## Description of the task
In the data below, find the line that contains "- GpSimd beside" and the line that contains "With the 512-column". Copy both, plus every line between them, exactly.

======== Supplied data

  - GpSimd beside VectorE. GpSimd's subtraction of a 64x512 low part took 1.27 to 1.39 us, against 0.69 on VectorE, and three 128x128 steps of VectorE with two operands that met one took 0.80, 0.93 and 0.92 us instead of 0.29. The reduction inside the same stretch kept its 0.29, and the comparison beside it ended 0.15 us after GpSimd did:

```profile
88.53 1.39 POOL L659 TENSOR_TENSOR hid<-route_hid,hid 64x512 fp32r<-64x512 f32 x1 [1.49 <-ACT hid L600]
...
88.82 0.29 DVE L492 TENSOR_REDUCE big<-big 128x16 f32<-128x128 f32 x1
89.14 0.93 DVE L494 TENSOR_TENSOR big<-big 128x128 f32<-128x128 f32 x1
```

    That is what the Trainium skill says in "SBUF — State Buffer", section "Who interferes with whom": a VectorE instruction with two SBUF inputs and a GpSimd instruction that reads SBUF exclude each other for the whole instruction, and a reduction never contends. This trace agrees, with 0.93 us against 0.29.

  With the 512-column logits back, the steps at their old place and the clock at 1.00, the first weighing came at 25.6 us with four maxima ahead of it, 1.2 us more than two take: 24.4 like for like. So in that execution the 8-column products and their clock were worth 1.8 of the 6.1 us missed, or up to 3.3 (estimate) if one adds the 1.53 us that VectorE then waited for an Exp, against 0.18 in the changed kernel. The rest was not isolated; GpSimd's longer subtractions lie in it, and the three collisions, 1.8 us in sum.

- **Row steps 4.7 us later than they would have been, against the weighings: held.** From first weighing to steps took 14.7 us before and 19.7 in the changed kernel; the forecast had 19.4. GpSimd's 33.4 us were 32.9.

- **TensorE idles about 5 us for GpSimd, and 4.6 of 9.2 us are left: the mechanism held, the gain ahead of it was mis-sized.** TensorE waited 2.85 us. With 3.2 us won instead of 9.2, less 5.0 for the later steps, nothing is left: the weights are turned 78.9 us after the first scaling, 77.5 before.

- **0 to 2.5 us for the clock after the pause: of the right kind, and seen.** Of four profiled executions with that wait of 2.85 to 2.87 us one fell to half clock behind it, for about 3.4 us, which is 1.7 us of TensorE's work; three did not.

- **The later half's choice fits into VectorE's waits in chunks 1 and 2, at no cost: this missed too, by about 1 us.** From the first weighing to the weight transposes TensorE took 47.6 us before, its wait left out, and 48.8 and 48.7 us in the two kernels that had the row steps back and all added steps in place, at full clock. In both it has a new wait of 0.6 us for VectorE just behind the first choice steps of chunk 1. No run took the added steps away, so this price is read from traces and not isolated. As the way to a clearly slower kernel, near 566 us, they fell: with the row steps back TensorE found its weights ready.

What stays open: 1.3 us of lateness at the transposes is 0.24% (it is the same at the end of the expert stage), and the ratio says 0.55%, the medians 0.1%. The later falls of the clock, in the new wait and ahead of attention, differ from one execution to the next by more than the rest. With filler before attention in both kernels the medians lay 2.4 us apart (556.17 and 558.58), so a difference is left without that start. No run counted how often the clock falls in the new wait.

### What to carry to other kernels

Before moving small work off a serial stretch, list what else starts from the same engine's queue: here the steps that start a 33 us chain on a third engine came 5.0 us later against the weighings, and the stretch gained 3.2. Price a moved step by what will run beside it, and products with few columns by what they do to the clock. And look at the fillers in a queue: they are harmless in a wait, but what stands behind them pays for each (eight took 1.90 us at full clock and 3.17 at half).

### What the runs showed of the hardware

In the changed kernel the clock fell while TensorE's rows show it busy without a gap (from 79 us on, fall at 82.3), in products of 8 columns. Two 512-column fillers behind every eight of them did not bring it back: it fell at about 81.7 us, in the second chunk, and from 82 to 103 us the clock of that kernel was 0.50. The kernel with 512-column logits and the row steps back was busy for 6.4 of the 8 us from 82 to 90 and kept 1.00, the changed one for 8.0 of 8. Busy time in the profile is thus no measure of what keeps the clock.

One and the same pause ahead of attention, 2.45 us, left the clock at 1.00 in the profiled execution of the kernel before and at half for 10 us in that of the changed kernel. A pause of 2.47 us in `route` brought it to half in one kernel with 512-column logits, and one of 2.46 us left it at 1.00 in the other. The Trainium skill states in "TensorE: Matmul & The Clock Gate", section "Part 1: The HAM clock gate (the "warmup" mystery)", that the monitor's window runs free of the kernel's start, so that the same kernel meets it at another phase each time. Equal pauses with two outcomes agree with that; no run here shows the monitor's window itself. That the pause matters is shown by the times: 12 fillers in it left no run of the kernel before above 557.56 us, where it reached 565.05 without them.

================
======== Supplied data

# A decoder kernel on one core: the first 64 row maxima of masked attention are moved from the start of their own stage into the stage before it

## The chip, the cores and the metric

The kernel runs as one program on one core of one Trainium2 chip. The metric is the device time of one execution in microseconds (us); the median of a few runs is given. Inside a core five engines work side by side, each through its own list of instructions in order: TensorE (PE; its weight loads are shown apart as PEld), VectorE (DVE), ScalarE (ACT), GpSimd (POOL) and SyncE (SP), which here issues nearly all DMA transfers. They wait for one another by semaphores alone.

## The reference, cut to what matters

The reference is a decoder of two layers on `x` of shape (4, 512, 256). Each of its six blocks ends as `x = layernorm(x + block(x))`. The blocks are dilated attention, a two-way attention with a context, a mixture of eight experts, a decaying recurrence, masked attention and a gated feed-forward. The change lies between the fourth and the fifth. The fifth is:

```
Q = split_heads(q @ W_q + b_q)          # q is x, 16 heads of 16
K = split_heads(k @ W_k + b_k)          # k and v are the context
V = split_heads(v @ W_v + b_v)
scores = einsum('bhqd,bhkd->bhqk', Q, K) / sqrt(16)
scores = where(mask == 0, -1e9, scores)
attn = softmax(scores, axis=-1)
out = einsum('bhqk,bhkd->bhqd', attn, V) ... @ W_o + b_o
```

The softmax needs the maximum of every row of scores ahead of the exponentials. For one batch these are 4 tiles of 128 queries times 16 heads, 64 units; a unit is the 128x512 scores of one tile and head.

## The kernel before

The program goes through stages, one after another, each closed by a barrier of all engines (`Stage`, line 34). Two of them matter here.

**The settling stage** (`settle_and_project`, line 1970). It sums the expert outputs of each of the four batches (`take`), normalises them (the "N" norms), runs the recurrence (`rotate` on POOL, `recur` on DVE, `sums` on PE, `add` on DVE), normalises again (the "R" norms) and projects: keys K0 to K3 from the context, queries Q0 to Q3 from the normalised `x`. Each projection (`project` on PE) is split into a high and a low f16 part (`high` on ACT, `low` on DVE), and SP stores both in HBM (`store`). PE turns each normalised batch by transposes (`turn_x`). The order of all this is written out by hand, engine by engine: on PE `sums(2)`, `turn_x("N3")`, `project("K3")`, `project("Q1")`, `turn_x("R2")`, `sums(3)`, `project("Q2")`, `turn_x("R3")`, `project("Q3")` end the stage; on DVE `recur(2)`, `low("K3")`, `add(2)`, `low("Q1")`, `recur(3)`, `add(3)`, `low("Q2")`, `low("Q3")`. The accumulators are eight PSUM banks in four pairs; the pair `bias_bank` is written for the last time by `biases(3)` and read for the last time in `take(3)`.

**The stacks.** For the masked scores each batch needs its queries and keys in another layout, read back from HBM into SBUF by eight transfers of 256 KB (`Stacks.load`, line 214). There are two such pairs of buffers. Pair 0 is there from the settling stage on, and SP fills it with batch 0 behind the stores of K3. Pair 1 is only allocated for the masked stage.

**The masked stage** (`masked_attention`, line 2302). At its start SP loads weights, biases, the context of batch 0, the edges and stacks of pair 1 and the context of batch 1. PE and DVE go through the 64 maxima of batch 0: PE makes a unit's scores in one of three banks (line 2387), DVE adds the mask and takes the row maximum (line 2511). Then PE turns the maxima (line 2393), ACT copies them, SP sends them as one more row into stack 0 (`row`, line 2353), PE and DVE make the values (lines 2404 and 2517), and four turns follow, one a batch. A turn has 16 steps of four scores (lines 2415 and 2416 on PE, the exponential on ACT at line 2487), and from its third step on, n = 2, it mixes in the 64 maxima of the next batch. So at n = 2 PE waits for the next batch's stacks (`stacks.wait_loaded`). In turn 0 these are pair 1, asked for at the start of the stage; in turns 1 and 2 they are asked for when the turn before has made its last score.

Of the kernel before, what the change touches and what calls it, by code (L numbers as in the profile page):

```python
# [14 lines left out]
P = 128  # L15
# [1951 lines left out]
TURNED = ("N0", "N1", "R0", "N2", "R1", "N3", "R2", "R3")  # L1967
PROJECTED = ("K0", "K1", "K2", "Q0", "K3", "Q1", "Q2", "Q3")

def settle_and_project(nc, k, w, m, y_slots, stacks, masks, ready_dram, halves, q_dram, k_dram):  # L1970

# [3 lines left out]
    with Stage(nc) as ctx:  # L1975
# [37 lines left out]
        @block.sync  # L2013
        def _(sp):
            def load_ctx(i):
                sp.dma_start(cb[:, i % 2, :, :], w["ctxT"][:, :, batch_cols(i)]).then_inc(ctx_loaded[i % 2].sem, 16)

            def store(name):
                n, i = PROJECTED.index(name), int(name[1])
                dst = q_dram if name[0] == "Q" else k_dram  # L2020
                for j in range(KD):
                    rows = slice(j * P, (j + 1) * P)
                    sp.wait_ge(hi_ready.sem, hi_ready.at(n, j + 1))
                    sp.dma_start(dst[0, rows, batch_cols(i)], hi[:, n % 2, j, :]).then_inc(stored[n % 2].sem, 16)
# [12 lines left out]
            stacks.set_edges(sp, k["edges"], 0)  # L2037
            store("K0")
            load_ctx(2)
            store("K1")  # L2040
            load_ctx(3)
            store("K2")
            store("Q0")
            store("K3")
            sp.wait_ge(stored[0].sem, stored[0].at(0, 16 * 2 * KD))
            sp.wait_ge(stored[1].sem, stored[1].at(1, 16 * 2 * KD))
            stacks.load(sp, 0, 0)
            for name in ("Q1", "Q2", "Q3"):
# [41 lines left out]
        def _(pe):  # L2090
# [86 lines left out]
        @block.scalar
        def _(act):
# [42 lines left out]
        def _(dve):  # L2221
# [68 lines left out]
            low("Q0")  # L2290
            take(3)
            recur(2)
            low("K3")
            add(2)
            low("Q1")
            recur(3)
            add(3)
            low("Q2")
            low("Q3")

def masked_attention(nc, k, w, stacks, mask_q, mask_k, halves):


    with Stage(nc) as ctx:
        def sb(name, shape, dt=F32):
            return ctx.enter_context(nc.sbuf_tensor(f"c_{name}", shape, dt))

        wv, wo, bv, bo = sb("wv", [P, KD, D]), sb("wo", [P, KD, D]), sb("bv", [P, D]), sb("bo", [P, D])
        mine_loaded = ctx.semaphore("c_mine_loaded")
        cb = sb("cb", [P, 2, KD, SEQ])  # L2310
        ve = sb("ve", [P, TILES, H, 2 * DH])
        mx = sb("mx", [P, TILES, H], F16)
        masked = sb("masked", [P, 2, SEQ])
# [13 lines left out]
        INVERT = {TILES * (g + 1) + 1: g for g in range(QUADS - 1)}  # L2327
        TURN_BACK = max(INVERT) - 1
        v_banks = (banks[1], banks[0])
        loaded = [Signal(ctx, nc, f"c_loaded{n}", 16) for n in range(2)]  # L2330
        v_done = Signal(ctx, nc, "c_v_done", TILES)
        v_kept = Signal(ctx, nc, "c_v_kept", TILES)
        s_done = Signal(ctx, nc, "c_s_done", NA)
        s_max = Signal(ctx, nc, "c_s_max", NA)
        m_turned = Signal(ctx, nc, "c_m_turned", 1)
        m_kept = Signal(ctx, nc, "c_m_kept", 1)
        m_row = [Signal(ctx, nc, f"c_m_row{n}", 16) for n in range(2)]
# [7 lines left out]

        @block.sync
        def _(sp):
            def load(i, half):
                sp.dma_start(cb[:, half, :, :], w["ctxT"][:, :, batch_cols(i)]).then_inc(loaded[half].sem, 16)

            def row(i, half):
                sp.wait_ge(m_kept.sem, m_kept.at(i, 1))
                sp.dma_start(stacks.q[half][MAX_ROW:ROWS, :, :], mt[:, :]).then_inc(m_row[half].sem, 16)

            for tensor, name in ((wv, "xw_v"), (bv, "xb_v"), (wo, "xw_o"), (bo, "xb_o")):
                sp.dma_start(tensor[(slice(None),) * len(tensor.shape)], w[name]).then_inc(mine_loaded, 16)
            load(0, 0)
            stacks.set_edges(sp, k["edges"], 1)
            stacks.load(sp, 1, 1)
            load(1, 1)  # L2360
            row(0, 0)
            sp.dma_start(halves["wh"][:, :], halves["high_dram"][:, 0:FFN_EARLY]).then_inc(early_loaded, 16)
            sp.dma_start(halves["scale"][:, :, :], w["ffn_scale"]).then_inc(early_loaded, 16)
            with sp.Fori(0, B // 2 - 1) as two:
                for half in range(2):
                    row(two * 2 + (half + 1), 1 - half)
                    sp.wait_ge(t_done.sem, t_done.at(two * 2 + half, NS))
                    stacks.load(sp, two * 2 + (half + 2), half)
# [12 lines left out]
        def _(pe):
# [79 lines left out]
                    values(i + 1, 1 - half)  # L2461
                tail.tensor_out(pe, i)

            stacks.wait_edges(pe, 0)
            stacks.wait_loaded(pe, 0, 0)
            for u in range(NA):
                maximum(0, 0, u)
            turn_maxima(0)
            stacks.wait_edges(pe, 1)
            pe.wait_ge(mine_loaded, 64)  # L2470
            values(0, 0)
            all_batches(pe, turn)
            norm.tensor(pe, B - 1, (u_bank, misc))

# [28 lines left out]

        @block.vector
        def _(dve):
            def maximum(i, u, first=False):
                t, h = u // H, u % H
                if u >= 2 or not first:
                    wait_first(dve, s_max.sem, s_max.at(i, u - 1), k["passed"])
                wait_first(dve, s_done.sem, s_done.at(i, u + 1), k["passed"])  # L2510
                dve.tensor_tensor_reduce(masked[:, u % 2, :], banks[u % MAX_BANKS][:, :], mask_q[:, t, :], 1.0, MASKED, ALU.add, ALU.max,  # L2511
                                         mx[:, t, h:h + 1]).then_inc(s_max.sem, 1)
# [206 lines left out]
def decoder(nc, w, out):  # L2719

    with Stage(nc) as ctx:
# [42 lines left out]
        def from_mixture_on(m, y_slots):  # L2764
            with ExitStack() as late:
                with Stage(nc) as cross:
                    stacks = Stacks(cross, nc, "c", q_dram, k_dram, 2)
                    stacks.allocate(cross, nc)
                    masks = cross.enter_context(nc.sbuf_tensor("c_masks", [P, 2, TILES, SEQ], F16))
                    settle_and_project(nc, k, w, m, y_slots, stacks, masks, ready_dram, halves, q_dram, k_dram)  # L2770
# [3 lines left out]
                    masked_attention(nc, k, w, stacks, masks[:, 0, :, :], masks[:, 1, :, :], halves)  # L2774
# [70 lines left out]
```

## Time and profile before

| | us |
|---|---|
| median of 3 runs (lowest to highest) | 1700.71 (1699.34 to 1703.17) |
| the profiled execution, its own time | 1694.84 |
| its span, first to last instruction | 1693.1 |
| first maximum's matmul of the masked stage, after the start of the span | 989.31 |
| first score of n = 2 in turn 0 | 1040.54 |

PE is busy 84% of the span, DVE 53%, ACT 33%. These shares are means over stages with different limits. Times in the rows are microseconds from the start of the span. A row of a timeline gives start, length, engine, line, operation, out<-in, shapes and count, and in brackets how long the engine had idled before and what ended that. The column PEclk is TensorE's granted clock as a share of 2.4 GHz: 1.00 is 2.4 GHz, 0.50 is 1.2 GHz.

================

## Response box
  - GpSimd beside VectorE. GpSimd's subtraction of a 64x512 low part took 1.27 to 1.39 us, against 0.69 on VectorE, and three 128x128 steps of VectorE with two operands that met one took 0.80, 0.93 and 0.92 us instead of 0.29. The reduction inside the same stretch kept its 0.29, and the comparison beside it ended 0.15 us after GpSimd did:

```profile
88.53 1.39 POOL L659 TENSOR_TENSOR hid<-route_hid,hid 64x512 fp32r<-64x512 f32 x1 [1.49 <-ACT hid L600]
...
88.82 0.29 DVE L492 TENSOR_REDUCE big<-big 128x16 f32<-128x128 f32 x1
89.14 0.93 DVE L494 TENSOR_TENSOR big<-big 128x128 f32<-128x128 f32 x1
```

    That is what the Trainium skill says in "SBUF — State Buffer", section "Who interferes with whom": a VectorE instruction with two SBUF inputs and a GpSimd instruction that reads SBUF exclude each other for the whole instruction, and a reduction never contends. This trace agrees, with 0.93 us against 0.29.

  With the 512-column logits back, the steps at their old place and the clock at 1.00, the first weighing came at 25.6 us with four maxima ahead of it, 1.2 us more than two take: 24.4 like for like. So in that execution the 8-column products and their clock were worth 1.8 of the 6.1 us missed, or up to 3.3 (estimate) if one adds the 1.53 us that VectorE then waited for an Exp, against 0.18 in the changed kernel. The rest was not isolated; GpSimd's longer subtractions lie in it, and the three collisions, 1.8 us in sum.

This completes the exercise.